少しく脱線してしまいましたが、「東日本人」である妻と、「西日本人」である夫の私と、共通している要素、「百姓」・「真言宗」をとりあげましたが、網野善彦がいう、「東日本」と「西日本」の差異の代表的なものである「被差別部落」のあるなしは、私も妻も、「関係がない」問題です。「常・民」である私と妻は、いかなる意味でも「非常・民」である「穢多」と「穢多の末裔」の歴史・文化・民俗・産業等についてはまったくの門外漢なのです。妻は、「東日本人」であるから・・・。私は、「西日本人」にもかかわらず・・・。

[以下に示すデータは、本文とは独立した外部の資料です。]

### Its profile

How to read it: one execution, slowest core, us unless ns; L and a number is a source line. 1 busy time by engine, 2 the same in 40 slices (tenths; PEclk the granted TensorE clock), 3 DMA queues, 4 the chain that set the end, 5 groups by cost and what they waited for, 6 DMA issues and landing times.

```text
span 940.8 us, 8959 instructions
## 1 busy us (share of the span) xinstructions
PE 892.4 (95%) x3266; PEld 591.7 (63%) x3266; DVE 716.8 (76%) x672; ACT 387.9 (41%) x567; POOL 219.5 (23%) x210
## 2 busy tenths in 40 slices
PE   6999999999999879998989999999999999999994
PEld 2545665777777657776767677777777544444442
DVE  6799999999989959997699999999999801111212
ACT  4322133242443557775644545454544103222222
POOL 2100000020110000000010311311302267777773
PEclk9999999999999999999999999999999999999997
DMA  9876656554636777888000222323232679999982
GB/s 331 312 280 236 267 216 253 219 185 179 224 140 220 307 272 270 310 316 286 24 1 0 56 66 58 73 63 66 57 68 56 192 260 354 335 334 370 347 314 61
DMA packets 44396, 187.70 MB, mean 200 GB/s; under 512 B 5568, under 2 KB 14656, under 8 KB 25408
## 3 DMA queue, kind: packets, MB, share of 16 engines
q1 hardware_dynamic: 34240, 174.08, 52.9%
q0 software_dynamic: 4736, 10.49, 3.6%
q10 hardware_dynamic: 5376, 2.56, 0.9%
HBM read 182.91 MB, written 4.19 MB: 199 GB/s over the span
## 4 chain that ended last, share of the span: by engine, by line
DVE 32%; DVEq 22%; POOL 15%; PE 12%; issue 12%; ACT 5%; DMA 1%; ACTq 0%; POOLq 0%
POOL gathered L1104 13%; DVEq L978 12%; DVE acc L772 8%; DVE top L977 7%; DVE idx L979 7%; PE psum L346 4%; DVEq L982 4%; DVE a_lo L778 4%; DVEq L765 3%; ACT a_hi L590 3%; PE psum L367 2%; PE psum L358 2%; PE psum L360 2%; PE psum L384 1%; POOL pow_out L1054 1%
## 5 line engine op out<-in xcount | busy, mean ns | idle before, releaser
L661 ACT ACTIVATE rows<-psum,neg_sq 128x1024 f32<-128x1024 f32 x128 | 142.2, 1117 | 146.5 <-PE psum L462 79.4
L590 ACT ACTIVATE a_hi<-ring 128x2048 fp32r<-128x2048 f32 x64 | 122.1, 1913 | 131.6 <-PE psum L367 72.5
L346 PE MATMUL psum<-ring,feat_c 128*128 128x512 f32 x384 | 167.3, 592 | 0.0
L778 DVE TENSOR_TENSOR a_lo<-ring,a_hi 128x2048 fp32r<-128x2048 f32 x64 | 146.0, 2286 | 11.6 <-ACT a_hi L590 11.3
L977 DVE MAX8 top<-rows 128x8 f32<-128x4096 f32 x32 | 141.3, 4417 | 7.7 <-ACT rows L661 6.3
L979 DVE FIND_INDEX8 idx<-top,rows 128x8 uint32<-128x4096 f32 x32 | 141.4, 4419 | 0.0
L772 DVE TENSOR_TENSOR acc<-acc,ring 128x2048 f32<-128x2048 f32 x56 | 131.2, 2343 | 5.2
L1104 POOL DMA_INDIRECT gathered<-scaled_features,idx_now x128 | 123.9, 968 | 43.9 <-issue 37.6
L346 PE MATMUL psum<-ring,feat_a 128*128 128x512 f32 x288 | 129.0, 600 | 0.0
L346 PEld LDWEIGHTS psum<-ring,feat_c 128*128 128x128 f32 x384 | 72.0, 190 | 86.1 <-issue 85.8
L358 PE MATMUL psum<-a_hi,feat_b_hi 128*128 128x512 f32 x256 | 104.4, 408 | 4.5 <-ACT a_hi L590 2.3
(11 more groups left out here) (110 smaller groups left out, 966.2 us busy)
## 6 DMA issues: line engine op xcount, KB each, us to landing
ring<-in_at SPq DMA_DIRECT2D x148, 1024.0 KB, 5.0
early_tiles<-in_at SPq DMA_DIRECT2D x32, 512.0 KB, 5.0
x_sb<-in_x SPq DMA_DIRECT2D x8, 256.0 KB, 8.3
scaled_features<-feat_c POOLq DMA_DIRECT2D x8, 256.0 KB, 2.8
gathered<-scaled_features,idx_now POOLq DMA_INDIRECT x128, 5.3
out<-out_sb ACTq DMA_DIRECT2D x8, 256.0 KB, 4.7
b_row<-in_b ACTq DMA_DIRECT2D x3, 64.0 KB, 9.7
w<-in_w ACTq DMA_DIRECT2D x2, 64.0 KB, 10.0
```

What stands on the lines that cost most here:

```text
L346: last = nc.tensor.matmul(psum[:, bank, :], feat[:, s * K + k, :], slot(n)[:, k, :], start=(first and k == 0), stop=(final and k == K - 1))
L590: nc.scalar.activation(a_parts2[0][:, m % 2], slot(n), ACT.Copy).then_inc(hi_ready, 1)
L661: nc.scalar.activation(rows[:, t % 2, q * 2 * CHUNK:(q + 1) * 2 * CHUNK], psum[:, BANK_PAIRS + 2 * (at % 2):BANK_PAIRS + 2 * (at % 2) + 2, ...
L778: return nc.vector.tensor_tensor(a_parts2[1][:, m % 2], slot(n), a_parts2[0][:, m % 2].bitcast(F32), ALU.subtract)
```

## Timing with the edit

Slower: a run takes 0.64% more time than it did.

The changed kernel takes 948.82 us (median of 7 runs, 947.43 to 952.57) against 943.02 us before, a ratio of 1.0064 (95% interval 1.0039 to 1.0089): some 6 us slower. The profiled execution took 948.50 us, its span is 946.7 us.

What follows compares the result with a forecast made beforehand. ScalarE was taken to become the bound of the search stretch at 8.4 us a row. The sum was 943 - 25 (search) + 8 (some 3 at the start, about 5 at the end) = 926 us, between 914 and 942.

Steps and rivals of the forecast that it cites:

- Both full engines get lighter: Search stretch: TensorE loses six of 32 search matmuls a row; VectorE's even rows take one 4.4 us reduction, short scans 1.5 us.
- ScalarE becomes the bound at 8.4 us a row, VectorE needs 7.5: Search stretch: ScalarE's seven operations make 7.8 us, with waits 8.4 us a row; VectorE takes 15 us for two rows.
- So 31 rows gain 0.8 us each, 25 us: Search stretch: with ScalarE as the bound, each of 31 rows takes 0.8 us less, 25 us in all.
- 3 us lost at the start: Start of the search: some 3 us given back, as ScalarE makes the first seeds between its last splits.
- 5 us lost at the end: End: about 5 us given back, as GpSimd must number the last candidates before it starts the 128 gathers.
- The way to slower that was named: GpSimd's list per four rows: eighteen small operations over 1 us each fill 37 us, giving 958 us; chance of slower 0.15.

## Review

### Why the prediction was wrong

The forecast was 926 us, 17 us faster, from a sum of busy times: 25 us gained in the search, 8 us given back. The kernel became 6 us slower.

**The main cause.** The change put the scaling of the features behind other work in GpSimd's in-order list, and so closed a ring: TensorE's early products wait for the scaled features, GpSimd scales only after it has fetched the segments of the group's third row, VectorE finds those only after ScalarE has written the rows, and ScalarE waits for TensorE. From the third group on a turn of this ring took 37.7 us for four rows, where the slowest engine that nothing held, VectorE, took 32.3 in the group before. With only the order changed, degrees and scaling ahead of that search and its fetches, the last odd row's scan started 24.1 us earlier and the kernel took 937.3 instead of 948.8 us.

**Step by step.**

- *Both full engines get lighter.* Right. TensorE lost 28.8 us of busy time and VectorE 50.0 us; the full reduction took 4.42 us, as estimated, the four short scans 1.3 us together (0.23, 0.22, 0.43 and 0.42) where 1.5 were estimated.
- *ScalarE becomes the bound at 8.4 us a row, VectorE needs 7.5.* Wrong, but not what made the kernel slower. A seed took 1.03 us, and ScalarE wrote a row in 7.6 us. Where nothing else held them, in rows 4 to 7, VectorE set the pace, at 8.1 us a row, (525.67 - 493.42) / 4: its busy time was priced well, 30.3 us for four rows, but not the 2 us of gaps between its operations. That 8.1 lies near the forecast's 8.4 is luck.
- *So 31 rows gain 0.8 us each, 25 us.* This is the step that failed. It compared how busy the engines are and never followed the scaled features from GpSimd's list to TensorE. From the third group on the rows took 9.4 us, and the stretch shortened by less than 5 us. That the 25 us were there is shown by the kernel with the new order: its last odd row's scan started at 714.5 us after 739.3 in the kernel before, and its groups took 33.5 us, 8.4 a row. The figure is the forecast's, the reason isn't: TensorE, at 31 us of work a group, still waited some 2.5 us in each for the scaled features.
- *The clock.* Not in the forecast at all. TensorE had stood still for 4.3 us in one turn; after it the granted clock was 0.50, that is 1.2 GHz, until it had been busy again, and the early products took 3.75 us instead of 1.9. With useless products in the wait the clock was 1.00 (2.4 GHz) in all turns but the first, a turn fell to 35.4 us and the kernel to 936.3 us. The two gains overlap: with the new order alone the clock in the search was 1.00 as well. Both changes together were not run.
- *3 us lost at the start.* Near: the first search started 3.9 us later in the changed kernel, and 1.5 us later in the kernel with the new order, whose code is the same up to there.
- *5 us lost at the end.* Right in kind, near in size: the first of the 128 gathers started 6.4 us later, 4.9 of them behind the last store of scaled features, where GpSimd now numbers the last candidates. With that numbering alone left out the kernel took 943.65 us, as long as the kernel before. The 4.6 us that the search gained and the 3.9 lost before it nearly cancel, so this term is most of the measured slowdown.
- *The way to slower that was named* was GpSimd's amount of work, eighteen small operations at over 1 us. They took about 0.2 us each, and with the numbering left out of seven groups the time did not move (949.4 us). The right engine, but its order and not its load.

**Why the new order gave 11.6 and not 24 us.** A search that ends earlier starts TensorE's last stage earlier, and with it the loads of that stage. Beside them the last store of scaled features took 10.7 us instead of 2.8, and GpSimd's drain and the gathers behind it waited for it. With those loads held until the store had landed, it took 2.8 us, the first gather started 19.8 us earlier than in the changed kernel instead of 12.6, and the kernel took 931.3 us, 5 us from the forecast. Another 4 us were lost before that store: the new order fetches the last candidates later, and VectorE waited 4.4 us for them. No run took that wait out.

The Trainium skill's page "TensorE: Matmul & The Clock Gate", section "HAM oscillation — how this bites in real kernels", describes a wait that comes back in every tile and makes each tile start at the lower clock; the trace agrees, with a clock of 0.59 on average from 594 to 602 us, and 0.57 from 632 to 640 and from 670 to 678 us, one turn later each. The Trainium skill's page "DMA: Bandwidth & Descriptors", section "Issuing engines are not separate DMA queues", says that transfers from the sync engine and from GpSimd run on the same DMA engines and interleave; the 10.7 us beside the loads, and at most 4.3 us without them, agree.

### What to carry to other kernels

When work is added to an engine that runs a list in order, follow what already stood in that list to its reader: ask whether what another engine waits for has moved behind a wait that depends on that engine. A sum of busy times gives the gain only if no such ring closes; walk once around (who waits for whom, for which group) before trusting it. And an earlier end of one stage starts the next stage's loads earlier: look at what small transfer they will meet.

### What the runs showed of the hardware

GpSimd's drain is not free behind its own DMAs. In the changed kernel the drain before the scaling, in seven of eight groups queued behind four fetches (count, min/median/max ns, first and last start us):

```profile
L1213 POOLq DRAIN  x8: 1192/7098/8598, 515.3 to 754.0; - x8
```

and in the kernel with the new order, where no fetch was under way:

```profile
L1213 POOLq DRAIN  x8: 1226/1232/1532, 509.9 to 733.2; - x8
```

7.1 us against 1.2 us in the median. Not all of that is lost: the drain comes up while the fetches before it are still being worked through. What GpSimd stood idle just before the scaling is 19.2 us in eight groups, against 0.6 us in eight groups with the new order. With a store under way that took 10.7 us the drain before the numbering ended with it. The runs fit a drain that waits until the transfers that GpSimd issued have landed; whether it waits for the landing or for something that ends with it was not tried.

しかし、私が説いている「非常・民」は、近世幕藩体制下の「東日本」と「西日本」の枠組みを超えて、すべての近世幕藩体制下の幕府支配の及ぶところに存在していたと考えられます。近世幕藩体制下の司法警察として、「安寧警察」・「宗教警察」・「衛生警察」・「風俗警察」・「営業警察」・「港湾警察」・「道路警察」・「建築警察」・「田野警察」・「漁猟警察」・・・の機能を多角的に担っていた「穢多」なる存在は、近世幕藩体制下では、「安寧警察」(公安警察)と「宗教警察」の突出したものに外ならないのですが、この司法・警察制度は、北は松前藩(北海道)から南は琉球藩(沖縄)まで存在していたのです。「穢多」概念の外延と内包は、地方によって大きくことなるとはいえ、同等の存在を全国津々浦々確認することができるのです。

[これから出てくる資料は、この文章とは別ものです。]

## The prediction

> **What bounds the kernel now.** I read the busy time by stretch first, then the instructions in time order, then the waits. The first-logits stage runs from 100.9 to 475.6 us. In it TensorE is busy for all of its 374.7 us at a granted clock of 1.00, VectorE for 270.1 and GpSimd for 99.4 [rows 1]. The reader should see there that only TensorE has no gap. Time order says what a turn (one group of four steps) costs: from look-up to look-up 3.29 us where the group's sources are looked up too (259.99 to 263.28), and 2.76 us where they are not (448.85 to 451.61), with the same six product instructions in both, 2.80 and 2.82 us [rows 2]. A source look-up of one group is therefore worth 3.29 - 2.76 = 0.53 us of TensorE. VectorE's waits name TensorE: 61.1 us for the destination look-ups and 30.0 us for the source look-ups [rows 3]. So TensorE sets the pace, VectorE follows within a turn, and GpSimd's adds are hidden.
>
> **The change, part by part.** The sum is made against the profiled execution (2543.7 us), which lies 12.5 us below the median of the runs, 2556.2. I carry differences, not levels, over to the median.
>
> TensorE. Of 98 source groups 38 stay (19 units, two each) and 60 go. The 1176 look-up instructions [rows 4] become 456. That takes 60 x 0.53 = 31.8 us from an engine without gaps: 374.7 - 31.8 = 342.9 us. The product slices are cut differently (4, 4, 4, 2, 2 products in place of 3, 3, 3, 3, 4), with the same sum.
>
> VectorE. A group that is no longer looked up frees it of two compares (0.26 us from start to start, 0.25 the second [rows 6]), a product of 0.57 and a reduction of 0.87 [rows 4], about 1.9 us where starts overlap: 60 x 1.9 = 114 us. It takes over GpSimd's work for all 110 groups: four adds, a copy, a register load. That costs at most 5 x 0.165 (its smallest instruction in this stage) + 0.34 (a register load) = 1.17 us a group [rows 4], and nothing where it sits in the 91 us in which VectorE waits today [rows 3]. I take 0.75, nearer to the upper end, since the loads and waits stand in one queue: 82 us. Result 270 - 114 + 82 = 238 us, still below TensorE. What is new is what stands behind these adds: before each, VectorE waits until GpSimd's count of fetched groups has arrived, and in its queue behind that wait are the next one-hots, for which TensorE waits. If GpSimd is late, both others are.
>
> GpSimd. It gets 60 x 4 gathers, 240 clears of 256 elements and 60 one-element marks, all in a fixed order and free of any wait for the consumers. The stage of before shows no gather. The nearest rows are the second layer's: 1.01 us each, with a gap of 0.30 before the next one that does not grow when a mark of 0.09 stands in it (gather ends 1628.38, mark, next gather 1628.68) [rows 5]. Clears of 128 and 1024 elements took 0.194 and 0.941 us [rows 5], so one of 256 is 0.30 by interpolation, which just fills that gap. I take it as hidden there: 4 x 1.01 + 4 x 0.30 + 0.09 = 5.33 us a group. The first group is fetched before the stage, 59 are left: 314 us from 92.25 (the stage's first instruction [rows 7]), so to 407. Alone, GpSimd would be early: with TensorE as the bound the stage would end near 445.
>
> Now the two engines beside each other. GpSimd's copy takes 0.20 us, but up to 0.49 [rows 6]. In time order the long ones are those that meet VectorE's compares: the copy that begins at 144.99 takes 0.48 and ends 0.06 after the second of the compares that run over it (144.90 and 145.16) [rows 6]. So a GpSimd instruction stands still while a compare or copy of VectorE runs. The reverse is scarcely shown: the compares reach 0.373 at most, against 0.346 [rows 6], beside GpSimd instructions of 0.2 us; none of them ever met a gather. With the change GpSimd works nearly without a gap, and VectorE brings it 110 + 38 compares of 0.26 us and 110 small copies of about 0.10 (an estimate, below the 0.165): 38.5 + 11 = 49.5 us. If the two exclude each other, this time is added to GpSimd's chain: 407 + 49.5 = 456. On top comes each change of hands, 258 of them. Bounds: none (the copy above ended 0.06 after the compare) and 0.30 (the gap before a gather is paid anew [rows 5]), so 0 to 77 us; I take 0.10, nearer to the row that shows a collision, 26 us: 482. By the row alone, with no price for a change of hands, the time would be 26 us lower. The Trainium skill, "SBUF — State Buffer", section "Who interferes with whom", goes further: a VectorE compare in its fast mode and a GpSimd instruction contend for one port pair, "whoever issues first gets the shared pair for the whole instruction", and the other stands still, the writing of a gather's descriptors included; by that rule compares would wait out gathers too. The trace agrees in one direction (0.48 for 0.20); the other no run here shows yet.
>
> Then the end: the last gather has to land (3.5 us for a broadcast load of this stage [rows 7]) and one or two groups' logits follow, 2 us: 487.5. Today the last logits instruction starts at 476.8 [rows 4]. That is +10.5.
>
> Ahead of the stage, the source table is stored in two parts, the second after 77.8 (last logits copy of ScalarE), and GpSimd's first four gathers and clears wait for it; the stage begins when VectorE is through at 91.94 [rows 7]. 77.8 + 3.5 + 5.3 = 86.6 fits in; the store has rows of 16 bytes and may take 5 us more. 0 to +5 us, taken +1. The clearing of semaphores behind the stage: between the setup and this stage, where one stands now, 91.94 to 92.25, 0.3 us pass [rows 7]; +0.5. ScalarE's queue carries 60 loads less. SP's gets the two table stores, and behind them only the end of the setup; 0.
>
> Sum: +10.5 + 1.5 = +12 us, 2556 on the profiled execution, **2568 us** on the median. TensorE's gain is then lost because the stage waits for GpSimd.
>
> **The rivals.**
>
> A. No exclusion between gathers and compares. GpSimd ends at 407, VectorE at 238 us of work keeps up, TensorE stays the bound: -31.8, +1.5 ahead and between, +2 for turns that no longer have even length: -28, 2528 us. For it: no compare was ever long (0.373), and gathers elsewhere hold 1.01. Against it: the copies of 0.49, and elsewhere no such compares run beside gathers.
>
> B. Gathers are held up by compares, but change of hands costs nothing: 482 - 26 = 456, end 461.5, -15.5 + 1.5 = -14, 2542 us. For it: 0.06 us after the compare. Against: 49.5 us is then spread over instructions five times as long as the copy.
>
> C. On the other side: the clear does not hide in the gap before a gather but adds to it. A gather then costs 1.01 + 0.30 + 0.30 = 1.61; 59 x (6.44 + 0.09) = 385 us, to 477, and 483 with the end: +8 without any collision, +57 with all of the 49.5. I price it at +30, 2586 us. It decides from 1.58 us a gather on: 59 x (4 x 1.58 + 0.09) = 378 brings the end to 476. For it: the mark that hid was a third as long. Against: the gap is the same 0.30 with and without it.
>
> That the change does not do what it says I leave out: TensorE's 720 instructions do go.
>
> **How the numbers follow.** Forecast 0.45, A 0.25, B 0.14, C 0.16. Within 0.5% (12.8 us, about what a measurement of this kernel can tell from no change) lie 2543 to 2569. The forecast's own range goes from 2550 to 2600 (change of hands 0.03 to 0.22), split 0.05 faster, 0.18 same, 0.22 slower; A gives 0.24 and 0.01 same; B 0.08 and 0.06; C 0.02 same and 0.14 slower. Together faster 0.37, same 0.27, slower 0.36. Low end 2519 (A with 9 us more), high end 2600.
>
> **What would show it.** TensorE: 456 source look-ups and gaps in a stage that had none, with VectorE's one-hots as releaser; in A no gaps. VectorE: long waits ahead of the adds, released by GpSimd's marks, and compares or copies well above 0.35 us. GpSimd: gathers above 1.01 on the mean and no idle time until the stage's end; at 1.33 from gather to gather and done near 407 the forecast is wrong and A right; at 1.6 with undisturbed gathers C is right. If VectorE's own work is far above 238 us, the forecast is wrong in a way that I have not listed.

『部落学序説』に筆者である私は、網野がそうするように、「被差別部落」を「西日本」にのみ固有のものとすることは大きな誤りであると思っています。「東日本」・「西日本」に渡って、北海道・沖縄を含む全国に存在していた「穢多」が、「特殊部落民」として、「西日本」に限定さるようになっていったきっかけは、「近代における屠場の変遷」の著者・中里亜夫の指摘する、明治5年から明治6年にかけて全国で流行して、5万頭から6万頭の牛が死んでしまった「牛疫」問題に端を発すると思っています。このことについては、網野善彦はとりあげることがありません。その予防と感染後の処置をめぐるさまざまは葛藤が、明治4年の太政官布告、「穢多非人ノ称廃止」に関する布告に見られる明治政府の意図とは別に、むしろその意図を否定するような形で、「旧穢多」に対して、「牛疫」にともなう「死牛馬処理」との関わりを強制さるようになっていった・・・と考えています。

中里は、「近代における差別は、このような事件から新たに増幅された可能性が高い・・・」と記しています。

通称「解放令反対一揆」は、21件が数えられるのみですが、『地域史のなかの部落問題』の著者・黒川みどりは、「それが現三重県域で起こった形跡は見当たらない。しかしながら、田村の場合にみたような対立は、表面化しないまでも各地に存在していたに違いない。」といいますが、「各地」とは、「東日本」・「西日本」全域を含む各地ではなくて、明治12年(1879)の「郡区別牛馬分布図」に「東日本」と「西日本」を分ける「牛馬の分布境界線」の「牛」が飼育されている「西日本」の各地のことです。「東日本」は、牛の存在は希薄であり、北海道と沖縄にはほとんどいません。「牛疫」で死んだ牛の火葬と、生きている牛の屠殺・・・、「旧百姓」にとって、恐るべきことがその身に起こった「西日本」の「各地」だったのです。

岐阜は、牛の産地の北限に位置していました。黒川みどりがとりあげた例は、「牛馬の分布境界線」上の実に希有な例であったのです。今後、「解放例反対一揆」の22番目、23番目・・・が、仮に発掘されると想定して考えられるのは、それは、「牛馬分布境界線」より西の地域、つまり、「西日本」、沖縄をのぞく「西日本」ということになります。「東日本」からでてくる可能性はほとんどないといっても差し支えないと思います。

網野善彦は、「被差別部落」存在の有無を、「東日本」・「西日本」を区別するメルクマールとして考えているようですが、それは、「東日本」と「西日本」を区分するためのものではなく、「牛馬分布境界線」の単なる指標でしかありません。